地图世界读者俱乐部无疑是提供文化消费的商业化机构。张清华很有信心地说:“虽然俱乐部前期投资太大,三五年之内不可能赚钱,但我们的努力一定能在国内新兴的白领阶层中形成阅读、搜集地图的时尚。”
陈丰无疑是张清华想发展的会员,但出生于70年代的陈丰却没有田玉泉那么强烈的群体意识和归属感。她觉得地图与自己纯粹是种私人关系,不适合让旁的人掺和进来。
因为地图是个巨大的容器,足以贮存我太丰富的情感
陈丰精疲力竭地出现在记者面前。上午她终于拿到了赴美签证,在此之前,她已被拒签3次;之后她立刻跑到西单图书大厦去买美国地图册。“真要命!那么大的书店,居然只有一个书架卖地图。……美国地图册?没买到。”陈丰的丈夫在美国读书。
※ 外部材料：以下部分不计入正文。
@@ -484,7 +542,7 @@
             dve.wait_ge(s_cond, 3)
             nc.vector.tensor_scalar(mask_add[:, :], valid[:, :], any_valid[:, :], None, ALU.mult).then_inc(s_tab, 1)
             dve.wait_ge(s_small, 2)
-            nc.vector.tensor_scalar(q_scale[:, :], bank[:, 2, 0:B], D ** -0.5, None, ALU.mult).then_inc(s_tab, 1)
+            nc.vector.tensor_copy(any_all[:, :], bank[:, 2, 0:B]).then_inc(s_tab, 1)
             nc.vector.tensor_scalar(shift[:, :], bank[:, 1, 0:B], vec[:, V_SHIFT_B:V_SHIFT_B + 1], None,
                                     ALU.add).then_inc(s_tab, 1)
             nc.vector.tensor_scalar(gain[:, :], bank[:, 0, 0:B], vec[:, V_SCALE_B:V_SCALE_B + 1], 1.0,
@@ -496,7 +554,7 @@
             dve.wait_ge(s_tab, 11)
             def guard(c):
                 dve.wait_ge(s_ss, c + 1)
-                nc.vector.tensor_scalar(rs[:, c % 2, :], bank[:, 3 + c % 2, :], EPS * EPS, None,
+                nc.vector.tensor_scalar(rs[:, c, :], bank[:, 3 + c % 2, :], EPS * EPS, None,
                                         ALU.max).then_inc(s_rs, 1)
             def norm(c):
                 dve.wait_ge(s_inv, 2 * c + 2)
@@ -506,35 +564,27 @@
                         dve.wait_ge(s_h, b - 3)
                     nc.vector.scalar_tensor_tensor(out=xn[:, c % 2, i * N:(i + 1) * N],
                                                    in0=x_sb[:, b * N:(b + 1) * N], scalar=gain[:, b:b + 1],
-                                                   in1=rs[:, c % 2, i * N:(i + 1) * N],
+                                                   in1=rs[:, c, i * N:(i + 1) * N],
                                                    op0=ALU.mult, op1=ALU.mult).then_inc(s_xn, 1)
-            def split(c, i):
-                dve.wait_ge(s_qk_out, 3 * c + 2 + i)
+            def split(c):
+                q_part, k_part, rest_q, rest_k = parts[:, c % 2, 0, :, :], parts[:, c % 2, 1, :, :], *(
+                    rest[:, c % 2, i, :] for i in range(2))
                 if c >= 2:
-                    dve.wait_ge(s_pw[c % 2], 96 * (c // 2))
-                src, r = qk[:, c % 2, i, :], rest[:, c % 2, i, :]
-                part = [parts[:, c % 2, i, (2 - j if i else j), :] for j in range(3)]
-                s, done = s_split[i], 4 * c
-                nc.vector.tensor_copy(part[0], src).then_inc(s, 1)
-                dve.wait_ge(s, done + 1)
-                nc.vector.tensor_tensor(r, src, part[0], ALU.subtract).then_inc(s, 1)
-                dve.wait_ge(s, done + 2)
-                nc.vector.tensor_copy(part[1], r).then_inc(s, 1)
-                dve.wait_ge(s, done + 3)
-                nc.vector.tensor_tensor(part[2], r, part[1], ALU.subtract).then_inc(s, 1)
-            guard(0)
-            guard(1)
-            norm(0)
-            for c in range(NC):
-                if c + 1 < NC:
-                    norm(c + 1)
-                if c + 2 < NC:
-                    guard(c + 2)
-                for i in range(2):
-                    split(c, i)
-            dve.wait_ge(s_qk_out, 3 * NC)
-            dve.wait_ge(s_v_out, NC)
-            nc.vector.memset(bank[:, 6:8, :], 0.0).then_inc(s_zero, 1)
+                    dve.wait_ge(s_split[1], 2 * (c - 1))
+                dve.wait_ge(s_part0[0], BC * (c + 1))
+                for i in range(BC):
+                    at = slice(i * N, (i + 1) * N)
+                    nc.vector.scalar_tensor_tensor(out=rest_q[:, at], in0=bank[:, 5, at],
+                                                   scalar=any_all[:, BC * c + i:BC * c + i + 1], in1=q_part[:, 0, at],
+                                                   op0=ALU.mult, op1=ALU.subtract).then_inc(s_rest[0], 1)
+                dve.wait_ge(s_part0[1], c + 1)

28岁的陈丰说自己“痴迷”地图,是因为除地图之外她找不到第二个容器来贮存自己过于丰富的情感。
“70年代,妈妈带着我住在湖南株洲,而爸爸支援大西北在兰州一家军工企业当工程师。我脑子中关于童年深刻的记忆是妈妈背着我一趟趟换火车去兰州看爸爸,似乎总在赶夜路,山洞一个接一个。5岁我认字了,妈妈在墙上贴了张中国的政区图,用红笔把株洲和兰州这两个地方圈上,并把联结两地的铁路线描粗。她告诉我,爸爸离我们有几千里远,坐火车要3天,但在地图上他离我们很近,你想爸爸的时候就看看地图。我真的常常看那张地图,从那时起我就爱上了地图。”
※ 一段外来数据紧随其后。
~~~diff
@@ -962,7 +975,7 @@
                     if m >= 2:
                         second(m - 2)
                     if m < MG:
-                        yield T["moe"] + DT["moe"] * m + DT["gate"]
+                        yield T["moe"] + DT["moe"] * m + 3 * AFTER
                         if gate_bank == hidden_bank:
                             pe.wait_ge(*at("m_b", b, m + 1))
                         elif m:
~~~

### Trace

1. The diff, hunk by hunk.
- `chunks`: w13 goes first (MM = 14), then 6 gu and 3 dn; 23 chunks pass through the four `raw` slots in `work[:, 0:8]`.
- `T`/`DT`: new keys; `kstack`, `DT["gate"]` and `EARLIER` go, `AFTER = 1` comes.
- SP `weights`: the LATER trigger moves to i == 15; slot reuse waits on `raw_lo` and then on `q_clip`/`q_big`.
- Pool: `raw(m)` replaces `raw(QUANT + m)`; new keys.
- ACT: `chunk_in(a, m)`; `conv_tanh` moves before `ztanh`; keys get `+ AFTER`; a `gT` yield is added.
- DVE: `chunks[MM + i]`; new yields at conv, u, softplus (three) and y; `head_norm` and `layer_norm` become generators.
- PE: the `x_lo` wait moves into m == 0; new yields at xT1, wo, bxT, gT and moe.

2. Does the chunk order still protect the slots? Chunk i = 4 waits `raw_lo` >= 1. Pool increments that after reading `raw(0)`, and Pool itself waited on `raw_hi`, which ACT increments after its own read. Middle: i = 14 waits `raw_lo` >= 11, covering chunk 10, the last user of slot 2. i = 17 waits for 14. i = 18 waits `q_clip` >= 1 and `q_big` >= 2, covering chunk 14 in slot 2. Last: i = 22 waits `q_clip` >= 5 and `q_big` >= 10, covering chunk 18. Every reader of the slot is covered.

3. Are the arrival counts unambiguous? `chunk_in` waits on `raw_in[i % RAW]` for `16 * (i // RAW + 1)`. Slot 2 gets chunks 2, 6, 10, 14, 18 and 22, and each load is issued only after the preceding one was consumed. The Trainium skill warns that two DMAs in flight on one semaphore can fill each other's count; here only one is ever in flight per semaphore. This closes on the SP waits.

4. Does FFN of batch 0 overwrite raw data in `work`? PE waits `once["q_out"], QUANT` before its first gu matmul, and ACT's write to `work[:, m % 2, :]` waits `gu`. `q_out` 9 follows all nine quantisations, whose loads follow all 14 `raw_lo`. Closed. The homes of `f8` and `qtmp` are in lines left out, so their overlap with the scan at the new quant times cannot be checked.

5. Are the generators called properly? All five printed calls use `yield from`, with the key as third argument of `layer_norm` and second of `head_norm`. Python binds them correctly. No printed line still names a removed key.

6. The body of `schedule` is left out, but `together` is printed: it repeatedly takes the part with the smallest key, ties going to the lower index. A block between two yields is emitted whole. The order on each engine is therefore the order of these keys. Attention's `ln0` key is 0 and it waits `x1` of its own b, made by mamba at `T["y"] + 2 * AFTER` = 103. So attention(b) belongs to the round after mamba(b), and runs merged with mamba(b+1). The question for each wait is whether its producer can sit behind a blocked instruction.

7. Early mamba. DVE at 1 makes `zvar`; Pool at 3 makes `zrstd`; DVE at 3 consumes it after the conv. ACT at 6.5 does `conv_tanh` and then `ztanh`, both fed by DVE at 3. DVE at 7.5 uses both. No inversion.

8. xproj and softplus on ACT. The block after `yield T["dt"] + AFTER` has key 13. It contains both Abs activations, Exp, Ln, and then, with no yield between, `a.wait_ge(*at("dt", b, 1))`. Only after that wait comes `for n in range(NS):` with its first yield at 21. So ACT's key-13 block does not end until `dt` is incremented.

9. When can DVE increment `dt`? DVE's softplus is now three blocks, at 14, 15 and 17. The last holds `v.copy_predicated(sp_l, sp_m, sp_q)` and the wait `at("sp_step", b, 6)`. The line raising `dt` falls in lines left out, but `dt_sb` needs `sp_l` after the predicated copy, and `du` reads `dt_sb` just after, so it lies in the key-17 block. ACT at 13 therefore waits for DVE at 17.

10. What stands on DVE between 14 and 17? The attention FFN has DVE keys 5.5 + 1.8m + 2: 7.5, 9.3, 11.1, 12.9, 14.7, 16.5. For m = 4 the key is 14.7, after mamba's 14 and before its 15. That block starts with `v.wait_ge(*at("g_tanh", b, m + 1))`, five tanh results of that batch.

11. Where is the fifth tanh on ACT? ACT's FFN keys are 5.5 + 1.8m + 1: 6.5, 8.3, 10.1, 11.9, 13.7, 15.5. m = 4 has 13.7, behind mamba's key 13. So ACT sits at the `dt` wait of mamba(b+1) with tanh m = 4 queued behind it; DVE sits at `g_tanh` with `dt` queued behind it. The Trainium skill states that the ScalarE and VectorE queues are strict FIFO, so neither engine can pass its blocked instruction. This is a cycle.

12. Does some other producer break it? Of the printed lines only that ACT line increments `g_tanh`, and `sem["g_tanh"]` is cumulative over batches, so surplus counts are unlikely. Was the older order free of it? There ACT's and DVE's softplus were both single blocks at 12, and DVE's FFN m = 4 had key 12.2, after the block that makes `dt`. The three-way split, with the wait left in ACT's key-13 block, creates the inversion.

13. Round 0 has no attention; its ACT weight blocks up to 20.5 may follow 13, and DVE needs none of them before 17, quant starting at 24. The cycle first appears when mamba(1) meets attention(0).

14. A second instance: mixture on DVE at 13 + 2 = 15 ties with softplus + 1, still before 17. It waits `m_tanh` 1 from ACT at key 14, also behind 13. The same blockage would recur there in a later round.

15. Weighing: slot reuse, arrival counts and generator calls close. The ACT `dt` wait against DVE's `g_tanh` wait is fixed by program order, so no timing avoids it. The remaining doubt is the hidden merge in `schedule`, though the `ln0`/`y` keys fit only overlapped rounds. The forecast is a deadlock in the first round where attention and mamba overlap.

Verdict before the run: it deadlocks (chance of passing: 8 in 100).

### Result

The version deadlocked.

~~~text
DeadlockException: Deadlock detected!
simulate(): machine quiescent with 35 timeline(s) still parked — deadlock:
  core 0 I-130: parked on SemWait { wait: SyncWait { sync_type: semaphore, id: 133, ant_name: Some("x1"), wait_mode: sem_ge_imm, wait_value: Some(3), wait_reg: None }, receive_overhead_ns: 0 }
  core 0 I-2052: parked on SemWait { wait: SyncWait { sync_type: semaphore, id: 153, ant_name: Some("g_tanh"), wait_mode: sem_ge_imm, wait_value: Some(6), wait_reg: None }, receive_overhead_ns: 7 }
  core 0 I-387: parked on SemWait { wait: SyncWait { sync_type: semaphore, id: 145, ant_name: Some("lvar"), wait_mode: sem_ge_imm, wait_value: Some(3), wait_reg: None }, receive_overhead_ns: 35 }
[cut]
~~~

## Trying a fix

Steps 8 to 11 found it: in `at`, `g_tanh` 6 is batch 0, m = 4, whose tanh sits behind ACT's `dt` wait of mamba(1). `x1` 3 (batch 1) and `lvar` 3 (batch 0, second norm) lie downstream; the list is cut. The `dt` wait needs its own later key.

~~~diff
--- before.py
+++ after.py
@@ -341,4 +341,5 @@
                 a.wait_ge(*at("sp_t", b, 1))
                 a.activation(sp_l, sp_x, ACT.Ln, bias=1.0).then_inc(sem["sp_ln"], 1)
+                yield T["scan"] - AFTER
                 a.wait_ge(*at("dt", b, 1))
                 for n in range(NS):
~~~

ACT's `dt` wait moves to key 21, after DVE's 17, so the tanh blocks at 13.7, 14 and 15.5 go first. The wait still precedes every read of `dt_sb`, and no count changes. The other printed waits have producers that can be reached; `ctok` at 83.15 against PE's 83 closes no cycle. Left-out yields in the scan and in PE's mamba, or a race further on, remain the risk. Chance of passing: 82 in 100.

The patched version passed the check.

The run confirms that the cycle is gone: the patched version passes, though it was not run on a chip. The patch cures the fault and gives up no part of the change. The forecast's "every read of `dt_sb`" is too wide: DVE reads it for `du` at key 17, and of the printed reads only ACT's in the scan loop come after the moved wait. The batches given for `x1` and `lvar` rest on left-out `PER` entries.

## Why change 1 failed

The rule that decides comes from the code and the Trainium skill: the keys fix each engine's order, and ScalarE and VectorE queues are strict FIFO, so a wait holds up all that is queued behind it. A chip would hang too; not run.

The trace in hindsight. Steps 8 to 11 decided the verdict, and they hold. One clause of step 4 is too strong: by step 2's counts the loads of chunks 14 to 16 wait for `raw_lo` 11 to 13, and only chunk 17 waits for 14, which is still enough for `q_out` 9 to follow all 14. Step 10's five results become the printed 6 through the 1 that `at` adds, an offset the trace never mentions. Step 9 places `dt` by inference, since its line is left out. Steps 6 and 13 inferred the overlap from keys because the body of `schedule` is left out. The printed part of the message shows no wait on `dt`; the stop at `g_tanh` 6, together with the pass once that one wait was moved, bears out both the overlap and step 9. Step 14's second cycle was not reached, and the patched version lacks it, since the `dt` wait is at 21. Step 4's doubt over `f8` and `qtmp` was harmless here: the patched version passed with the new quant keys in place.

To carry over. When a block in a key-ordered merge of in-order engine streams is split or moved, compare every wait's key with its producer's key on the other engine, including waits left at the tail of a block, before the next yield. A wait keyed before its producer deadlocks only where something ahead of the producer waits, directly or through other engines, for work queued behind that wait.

母亲希望用地图来加深女儿对父亲因距离而疏淡的感情,陈丰到了26岁才真正理解了母亲。这一年,陈丰的丈夫去位于美国波士顿的麻省理工学院念博士。
丈夫走后,陈丰在客厅的墙上挂了幅世界地图。同样地,她把北京和波士顿用红笔圈上,两个城市之间连以粗线,并画了架小飞机。“两年来我几乎每天都在这张地图前看,有些百无聊赖,又好像在与丈夫进行柏拉图式的恋爱。看地图似乎是在暗示自己不要淡了和丈夫间的感情,同时也激励自己为早日进入美国而努力。”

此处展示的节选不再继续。